C&E is delighted to announce that James Butcher has joined the firm in the position of Practice Lead for Europe. James comes to C&E from Springer Nature, where he was Vice President of the Nature journals. He was responsible for the Nature journals’ editorial and commercial strategy and managed a team of 500 editors, journalists and publishers who produce Nature, the Nature research journals, the Nature Reviews journals, and Nature Communications. James contributed heavily to the group’s open access strategy, which included the publishing development of Scientific Reports, the Communications journals, and Nature Communications, as well as overseeing the OA transition on Nature and the Nature research journals. 
 
James’s work at C&E will span many of the firm’s practice areas, including strategic and operational assessments, open access strategy, portfolio development, market analysis, and product development. He is based in the United Kingdom and will both lead the firm’s UK and European practice and provide C&E’s clients with insights into how European funder mandates and other EU and UK regulations may affect their organizations and the global STM marketplace. Full press release

Chief Publishing Officer at the American Physical Society

The recruiting window is closing soon for the American Physical Society Chief Publications Officer.

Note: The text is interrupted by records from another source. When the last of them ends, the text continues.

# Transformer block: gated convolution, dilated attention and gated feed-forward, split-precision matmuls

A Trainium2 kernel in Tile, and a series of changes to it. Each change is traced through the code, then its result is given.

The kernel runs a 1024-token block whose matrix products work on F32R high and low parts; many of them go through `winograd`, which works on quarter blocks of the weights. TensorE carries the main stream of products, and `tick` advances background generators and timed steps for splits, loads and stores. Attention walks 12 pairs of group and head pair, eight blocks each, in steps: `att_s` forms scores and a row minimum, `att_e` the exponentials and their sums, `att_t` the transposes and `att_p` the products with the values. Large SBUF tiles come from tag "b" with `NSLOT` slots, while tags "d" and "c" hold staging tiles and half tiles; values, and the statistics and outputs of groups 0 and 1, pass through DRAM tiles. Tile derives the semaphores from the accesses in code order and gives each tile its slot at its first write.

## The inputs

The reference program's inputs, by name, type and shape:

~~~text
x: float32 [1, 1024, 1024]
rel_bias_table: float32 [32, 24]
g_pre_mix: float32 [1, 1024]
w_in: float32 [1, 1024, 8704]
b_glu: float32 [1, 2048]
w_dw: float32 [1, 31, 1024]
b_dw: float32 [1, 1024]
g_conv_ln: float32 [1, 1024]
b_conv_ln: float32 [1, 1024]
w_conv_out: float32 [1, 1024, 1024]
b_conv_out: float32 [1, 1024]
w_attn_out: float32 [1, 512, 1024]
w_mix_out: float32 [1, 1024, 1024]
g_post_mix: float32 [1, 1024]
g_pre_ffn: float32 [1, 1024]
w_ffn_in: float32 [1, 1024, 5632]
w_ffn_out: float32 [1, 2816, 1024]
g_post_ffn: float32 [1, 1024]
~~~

This newly created position on the APS Senior Leadership Team will help define the future for APS publishing and the Physical Review journals. Learn more

C&E Benchmarking

We are currently recruiting Biomedical and Life Sciences journal publishers for the 2022 Journal Metrics Benchmark Study.
 
Inspired by feedback from participants, we are broadening the scope of the 2022 study to include both Biomedical and Life Sciences journals. Many participants have portfolios that cross over both disciplines – by bringing them together, we are able to increase the dataset yet still construct effective peer group comparisons (such as clinical medical journals and other subject-specific peer groupings). For more information see our website or contact us at benchmarking@ce-strategy.com

Fragmentation

1

The invasion of Ukraine continues, and with it comes challenges for myriad industries and businesses including scientific and scholarly publishers. The challenges faced by businesses outside of Ukraine pale in comparison to the existential plight faced by individual Ukrainians and Ukrainian businesses. Organizations with substantial operations or assets in Ukraine or Russia also face challenges of a different order of magnitude from those that are “merely” grappling with navigating sanctions and the related moral questions posed by doing business with organizations and individuals in Russia. Over 750 major companies have withdrawn their business, in whole or in part, from Russia. Fifteen scientific and scholarly publishers have issued a joint statement announcing they have suspended sales to Russian institutions, though they continue to accept papers from Russian authors. 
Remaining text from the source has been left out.